The user-facing behaviour of the type inference engine should be unchanged as a result of this RFC, but the internal structure of the type checker is going to need significant changes.
Today, typechecking is driven by a class called Frontend. It accepts a set of modules that need checking, builds a DAG from that, and checks modules one after another.
We will augment this class to instead work on one strongly-connected component* at a time. All modules within an SCC use the same arena and are typechecked together in a single pass through the solver.
* A “strongly connected component” is a set of 2 or more modules that all mutually require() one another. (eg if you had a require chain of A -> B -> C -> A, the SCC would consist of A, B, and C)

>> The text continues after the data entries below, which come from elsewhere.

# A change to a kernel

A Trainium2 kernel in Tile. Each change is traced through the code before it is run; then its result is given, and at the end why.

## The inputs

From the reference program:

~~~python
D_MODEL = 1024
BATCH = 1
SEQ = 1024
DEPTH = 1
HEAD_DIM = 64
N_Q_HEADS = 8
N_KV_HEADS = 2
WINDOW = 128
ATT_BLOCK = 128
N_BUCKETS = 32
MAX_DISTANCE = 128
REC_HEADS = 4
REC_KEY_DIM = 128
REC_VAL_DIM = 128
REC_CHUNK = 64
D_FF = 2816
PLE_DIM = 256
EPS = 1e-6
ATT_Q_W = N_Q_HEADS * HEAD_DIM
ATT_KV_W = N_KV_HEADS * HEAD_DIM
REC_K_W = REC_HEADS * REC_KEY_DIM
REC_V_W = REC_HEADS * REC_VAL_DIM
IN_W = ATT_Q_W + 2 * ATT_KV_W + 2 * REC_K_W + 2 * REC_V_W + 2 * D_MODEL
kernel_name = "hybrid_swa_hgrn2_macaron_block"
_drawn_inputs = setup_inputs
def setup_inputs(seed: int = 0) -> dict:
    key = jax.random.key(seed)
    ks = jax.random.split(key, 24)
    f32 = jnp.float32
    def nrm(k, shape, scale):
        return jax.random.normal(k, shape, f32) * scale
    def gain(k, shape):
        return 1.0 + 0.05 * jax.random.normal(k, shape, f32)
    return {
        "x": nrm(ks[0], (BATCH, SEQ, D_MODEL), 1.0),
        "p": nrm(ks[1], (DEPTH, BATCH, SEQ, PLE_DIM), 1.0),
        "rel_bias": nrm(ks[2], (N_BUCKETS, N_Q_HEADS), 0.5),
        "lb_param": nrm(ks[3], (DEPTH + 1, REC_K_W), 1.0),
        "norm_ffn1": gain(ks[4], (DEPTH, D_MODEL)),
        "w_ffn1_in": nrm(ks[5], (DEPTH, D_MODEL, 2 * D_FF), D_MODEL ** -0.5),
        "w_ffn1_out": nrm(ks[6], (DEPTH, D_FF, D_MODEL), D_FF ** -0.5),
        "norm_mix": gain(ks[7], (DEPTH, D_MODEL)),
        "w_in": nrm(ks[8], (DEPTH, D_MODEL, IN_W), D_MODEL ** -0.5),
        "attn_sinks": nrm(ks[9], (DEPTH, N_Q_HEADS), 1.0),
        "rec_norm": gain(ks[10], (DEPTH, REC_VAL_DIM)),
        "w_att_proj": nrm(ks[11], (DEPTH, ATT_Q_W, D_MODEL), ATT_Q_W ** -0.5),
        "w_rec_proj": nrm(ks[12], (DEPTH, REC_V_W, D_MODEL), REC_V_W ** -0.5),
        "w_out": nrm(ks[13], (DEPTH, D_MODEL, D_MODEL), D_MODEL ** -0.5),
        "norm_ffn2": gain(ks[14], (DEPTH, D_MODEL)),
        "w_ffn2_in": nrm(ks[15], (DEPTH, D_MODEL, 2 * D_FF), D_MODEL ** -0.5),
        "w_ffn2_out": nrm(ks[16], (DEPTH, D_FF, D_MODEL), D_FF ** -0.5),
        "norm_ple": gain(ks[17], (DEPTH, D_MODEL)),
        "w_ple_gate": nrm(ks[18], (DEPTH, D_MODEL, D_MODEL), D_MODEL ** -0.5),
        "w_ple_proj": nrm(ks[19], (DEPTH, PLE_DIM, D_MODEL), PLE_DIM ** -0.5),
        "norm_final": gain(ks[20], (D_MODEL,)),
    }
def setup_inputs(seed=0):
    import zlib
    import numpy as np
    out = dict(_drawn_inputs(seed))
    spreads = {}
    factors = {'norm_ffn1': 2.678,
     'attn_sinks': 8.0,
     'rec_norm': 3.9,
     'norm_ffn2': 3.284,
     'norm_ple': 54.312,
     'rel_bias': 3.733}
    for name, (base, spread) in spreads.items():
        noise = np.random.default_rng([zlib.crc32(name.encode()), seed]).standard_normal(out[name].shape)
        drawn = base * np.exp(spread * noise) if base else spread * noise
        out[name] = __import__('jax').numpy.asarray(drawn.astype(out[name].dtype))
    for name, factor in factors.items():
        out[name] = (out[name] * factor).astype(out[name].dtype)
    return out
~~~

A problem that a developer might run into is that, if their application consists of a very large SCC (their whole application, perhaps!), their incremental typechecking performance will be very bad: Luau will have to recheck all files whenever any file in the SCC has changed.
To mitigate this and put some soft pressure on the developer, we’ll report a warning when we encounter an SCC that consists of too many modules. This warning will explain that large clusters of cyclic modules can cause typechecking performance to degrade badly. We’ll allow this limit to be configured via FrontendOptions.
We need to take particular care not to break the old type solver. We will probably need to write some extra logic to ensure that it continues to handle cyclic imports exactly as it does today.
The restrictions on how cyclic imports can be used are subtle! If two mutually-recursive modules need access to one another at the top level, the code will fail to load.
For instance, the following code will fail:
--- A.luau
local B = require("B")
class ClassAOne extends B.ClassOne ... end
class ClassATwo ... end
--- B.luau
local A = require("A")
class ClassBOne ... end
class ClassBTwo extends A.ClassATwo ... end
With the described design, we will produce a sensible error, but the restriction itself is fairly complicated and is likely to confuse users. They will likely have to think a little bit about how to adjust the design of their code.
This RFC goes to some lengths to specify how cycle support works for modules that don’t use the new export keyword. An alternative design would be to, instead of using ... to hold the export table, to put it in some other place that’s inaccessable within the current module as it’s being evaluated. This would simplify some of the edge cases because there would be no way, for instance, to attach a metatable to the current module’s exports.
The current proposal is not to do this because ... is a preexisting mechanism that works really well to solve this class of problem and because the edge cases don’t seem very difficult to deal with.